Read by Alma Cuervo
6 hours
Published April 2020 by Algonquin Books of Chapel Hill
Publisher's Summary:
Antonia Vega, the immigrant writer at the center of Afterlife, has had the rug pulled out from under her. She has just retired from the college where she taught English when her beloved husband, Sam, suddenly dies. And then more jolts: her bighearted but unstable sister disappears, and Antonia returns home one evening to find a pregnant, undocumented teenager on her doorstep. Antonia has always sought direction in the literature she loves—lines from her favorite authors play in her head like a soundtrack—but now she finds that the world demands more of her than words.
Afterlife is a compact, nimble, and sharply droll novel. Set in this political moment of tribalism and distrust, it asks: What do we owe those in crisis in our families, including—maybe especially—members of our human family? How do we live in a broken world without losing faith in one another or ourselves? And how do we stay true to those glorious souls we have lost?
My Thoughts:
I'll be honest - I picked this book because it was an audiobook that was available and not very long; it was helped by the fact that it was written by an author I'd heard speak a few years ago and was really impressed with.
Julia Alvarez books are (it seems to this reader who is only on her second Alvarez book) always full of things to think about and to discuss. Here Alvarez touches on family, sibling relationships, immigration, culture, loss, mental illness, and loss of identity. In addition to the questions the publisher's summary asks, I felt like Alvarez was asking us to consider what we owe others and what we owe ourselves and who should we put first.
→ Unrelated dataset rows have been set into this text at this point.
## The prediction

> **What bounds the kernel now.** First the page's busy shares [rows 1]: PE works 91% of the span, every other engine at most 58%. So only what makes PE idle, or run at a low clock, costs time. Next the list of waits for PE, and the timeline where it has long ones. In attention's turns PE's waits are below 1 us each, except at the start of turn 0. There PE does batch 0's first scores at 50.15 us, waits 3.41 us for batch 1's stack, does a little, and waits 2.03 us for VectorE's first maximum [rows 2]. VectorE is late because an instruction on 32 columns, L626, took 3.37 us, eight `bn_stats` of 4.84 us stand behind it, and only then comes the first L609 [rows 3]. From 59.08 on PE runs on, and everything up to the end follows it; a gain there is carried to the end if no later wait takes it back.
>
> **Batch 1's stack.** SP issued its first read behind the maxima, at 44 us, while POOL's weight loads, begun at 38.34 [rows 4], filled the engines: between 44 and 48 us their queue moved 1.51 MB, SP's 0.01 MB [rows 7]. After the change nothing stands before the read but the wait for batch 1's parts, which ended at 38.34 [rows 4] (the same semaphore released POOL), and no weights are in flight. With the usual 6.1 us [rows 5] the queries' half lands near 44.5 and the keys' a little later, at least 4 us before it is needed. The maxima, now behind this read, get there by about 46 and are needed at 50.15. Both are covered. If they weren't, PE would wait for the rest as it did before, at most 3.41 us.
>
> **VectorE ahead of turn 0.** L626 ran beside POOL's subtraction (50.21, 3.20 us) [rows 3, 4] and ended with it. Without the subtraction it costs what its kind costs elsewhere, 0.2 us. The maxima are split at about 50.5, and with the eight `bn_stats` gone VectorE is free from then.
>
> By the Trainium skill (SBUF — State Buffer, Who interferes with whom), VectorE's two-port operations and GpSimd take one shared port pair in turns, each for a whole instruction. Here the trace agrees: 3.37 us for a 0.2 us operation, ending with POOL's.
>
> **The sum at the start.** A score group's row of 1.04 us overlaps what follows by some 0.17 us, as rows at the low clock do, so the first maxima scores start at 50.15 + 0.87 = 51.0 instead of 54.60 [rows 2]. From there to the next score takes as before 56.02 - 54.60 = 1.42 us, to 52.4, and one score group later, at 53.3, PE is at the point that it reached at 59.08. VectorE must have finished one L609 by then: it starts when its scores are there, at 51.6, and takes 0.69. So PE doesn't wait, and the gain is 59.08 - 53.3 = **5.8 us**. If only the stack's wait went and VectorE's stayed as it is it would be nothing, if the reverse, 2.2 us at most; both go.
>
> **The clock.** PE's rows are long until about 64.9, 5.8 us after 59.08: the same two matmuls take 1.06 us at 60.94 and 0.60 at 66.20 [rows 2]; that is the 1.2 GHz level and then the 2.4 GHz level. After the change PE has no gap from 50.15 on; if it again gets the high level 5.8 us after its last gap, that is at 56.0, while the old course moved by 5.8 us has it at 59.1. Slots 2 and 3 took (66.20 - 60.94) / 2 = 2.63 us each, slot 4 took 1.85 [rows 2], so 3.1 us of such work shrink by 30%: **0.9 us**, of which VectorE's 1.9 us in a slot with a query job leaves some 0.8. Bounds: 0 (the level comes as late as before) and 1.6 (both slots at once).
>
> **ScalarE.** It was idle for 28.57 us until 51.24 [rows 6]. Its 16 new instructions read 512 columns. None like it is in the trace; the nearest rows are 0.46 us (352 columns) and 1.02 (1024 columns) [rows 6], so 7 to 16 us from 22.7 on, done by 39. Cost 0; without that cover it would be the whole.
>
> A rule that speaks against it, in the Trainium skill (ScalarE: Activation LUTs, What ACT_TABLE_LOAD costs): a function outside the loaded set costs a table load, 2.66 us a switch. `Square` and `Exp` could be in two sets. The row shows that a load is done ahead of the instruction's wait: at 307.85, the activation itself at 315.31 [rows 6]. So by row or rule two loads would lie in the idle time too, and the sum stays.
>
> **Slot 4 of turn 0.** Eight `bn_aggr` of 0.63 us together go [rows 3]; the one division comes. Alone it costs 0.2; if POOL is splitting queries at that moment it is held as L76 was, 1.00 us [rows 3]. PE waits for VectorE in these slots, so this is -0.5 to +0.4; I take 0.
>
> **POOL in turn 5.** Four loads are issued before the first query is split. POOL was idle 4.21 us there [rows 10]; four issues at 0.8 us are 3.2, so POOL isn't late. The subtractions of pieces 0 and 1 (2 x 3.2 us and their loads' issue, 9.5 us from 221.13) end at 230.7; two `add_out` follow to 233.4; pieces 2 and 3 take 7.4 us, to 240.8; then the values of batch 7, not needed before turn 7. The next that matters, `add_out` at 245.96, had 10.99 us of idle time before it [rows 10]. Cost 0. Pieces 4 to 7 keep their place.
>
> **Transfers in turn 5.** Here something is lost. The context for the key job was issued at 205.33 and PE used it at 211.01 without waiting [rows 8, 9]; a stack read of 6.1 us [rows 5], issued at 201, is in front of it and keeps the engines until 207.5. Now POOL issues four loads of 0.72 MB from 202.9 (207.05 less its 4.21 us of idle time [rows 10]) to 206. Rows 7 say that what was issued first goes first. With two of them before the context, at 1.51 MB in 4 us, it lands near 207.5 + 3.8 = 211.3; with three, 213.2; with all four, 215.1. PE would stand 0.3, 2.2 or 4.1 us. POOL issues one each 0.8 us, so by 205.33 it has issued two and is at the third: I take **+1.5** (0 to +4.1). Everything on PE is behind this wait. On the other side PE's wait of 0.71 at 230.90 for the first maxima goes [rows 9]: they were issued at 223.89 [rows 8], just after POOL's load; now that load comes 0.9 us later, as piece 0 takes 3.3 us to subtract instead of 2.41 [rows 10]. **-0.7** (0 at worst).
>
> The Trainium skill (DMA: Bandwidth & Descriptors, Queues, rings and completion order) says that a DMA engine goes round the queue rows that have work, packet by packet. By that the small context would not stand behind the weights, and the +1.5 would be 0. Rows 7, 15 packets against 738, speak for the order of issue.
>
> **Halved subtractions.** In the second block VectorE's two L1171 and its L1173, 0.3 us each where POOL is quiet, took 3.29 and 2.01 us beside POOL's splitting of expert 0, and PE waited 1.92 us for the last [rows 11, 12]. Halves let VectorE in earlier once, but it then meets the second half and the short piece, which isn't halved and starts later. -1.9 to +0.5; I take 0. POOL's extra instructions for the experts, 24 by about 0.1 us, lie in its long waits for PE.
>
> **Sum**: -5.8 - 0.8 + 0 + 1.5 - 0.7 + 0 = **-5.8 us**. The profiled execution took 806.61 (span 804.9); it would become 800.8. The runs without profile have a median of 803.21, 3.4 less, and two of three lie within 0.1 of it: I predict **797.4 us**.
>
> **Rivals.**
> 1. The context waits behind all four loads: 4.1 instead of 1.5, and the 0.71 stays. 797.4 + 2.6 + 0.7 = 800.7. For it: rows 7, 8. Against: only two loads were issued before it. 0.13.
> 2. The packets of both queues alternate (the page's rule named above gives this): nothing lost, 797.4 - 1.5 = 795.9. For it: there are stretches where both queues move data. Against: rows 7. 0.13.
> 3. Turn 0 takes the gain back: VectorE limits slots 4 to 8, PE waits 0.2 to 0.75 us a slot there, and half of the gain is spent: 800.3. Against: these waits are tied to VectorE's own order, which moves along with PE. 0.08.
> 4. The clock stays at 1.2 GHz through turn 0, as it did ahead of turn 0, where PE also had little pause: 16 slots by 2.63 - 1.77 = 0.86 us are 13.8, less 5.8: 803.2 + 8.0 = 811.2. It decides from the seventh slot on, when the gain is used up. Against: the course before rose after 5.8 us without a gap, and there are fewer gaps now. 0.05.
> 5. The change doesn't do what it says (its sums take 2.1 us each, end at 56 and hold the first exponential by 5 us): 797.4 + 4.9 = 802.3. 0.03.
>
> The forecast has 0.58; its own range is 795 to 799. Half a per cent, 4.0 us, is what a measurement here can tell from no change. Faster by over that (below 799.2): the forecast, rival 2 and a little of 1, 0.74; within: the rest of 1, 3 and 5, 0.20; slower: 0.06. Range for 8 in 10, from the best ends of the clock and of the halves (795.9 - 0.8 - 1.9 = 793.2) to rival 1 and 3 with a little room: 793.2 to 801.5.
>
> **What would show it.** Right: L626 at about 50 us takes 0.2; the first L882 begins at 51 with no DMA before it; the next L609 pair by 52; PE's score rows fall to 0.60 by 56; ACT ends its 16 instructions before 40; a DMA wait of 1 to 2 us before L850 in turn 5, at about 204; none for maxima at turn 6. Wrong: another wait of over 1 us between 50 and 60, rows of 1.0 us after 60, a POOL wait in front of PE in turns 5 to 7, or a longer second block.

More than once Antonia, when trying to decide what she should do, thinks of the airline imperative to put your own mask on first in an emergency before you try to help others.
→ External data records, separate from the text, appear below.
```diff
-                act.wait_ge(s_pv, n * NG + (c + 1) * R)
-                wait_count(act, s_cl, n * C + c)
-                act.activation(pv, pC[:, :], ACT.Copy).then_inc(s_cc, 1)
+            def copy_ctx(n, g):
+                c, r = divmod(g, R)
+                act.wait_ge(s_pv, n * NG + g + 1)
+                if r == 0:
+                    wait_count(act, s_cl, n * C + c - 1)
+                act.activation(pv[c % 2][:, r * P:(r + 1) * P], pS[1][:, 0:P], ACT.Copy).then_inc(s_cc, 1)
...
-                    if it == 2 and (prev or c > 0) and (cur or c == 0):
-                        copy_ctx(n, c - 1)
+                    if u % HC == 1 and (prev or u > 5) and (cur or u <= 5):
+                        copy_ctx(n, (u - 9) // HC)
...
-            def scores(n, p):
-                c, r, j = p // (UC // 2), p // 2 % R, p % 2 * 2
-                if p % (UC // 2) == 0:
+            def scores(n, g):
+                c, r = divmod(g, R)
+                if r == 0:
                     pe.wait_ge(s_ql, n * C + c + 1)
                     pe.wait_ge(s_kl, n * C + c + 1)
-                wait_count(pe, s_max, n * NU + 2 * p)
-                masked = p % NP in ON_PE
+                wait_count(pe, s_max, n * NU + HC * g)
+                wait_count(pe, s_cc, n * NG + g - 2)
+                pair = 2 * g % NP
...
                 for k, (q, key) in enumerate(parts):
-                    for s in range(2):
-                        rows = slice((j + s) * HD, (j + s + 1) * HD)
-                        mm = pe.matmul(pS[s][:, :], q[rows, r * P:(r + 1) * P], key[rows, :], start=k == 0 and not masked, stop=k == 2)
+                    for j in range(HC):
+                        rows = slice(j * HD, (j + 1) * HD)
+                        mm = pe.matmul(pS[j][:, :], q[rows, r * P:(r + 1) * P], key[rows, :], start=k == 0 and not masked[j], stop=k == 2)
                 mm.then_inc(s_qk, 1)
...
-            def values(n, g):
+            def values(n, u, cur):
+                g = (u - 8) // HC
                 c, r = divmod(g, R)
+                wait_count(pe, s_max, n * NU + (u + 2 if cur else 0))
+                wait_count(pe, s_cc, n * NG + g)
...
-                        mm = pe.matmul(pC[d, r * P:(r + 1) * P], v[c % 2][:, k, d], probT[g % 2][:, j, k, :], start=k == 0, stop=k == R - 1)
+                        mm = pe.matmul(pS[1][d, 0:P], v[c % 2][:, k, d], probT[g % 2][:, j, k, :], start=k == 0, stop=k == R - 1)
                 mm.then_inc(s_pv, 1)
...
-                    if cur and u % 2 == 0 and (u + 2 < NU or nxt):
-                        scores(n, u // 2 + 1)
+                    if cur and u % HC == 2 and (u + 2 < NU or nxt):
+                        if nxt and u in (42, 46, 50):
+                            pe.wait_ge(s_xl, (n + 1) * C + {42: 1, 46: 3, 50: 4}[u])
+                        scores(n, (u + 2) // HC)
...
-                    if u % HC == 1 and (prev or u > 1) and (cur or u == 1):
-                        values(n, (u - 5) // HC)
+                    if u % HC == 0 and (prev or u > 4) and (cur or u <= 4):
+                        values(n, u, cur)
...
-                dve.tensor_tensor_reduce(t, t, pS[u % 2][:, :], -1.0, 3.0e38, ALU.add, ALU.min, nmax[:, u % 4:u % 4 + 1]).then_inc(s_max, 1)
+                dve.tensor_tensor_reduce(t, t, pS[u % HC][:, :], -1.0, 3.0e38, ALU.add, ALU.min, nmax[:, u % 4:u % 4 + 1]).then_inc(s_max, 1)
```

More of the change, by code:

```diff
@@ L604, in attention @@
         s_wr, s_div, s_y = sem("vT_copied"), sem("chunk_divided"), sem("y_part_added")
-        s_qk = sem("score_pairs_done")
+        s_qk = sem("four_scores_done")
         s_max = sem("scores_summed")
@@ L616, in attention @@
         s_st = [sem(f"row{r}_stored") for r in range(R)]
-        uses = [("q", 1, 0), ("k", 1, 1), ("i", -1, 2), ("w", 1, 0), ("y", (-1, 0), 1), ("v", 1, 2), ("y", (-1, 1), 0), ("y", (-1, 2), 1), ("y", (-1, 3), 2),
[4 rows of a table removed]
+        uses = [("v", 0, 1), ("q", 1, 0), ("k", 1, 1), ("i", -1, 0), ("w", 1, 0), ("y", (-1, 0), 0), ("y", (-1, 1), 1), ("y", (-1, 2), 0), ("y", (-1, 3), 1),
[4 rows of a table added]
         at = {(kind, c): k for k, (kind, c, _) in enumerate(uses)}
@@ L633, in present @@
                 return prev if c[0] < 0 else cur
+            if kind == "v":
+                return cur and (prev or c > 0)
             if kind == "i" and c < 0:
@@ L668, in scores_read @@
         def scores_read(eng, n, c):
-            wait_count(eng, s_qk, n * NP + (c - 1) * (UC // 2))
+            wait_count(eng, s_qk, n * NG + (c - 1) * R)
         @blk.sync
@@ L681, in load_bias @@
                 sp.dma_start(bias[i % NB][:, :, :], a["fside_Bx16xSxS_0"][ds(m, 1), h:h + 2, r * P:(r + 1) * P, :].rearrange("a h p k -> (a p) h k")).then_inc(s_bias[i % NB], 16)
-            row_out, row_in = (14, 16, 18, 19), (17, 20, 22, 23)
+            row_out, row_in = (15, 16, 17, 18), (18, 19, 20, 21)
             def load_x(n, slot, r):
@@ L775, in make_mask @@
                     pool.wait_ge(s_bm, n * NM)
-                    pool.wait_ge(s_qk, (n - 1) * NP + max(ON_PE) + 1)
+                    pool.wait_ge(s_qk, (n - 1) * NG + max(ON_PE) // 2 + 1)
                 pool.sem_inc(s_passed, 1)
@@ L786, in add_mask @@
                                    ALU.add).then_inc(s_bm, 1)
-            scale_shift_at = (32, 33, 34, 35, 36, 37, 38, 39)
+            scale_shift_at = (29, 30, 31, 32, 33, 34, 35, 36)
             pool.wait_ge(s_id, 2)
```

We are often asked to consider if a book is character or plot driven. When I finished this one, I really wasn't sure what the answer was. A lot happens here but I never felt like the action was the true point of the book. Then, too, although we meet a lot of characters here, we only truly get to know Antonia. In the end, I wasn't even sure I knew where Antonia's brain was at. Or, for that matter, what was going to become of any of the characters. As much as I loved all the questions Alvarez asked, her beautiful writing, and all of the references to literature (and Cuevo's reading), I guess I just wanted some answers to what happened to the characters. There are, after all, no answers to so many of the questions the book raises.
I'm evidently alone in that opinion, though. It was one of Kirkus Reviews Best Books of 2020 and Entertainment Weekly called it a tour de force.